> [Exercise requirements] Review the material line by line. Identify and copy every line that contains the string "bias".

> [Material shown]
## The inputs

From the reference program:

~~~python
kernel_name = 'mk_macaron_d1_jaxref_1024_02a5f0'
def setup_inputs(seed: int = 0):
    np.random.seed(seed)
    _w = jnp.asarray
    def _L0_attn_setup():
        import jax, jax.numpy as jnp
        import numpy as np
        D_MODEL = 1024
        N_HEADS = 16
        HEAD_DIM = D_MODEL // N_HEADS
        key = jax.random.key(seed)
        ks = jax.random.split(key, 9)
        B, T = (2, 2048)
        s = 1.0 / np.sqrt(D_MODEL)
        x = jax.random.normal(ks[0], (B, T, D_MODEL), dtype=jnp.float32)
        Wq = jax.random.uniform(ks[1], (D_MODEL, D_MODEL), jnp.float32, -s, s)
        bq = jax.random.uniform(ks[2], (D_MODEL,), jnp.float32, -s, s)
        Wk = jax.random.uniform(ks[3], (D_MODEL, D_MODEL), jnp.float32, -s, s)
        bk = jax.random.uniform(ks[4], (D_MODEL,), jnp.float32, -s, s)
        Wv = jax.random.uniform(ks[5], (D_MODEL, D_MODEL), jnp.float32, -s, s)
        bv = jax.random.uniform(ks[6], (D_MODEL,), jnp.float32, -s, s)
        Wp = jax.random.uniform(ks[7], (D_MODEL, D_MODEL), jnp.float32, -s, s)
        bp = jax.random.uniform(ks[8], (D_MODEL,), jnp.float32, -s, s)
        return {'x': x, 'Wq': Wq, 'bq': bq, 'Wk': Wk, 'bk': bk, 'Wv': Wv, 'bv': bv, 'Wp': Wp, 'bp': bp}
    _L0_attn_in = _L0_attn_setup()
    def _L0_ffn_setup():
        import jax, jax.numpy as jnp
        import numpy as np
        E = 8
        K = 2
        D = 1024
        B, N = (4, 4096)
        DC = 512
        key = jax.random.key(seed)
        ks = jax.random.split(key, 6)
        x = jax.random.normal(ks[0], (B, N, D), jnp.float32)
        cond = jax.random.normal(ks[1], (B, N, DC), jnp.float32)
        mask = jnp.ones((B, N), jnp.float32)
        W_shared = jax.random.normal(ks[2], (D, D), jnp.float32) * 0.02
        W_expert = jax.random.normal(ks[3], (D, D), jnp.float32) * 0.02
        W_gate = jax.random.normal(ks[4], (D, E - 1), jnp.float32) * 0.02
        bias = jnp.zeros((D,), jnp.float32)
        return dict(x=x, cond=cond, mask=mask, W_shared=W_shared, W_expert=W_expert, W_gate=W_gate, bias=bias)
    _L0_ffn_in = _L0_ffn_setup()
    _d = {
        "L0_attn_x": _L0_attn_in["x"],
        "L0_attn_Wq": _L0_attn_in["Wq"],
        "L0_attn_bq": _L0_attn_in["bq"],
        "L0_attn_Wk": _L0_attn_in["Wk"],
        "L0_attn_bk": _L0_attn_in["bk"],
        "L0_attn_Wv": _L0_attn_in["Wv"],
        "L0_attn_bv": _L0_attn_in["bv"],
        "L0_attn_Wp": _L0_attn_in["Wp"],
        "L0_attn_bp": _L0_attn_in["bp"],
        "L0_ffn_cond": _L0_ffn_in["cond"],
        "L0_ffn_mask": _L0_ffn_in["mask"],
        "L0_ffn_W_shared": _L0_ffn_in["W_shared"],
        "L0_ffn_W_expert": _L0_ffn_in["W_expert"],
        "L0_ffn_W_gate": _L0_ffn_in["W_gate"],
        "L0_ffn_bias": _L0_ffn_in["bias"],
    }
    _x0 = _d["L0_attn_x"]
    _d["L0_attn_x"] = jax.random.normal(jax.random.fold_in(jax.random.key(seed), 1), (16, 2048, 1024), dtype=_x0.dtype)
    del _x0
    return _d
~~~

> [Task solution]
        bias = jnp.zeros((D,), jnp.float32)
        return dict(x=x, cond=cond, mask=mask, W_shared=W_shared, W_expert=W_expert, W_gate=W_gate, bias=bias)
        "L0_ffn_bias": _L0_ffn_in["bias"],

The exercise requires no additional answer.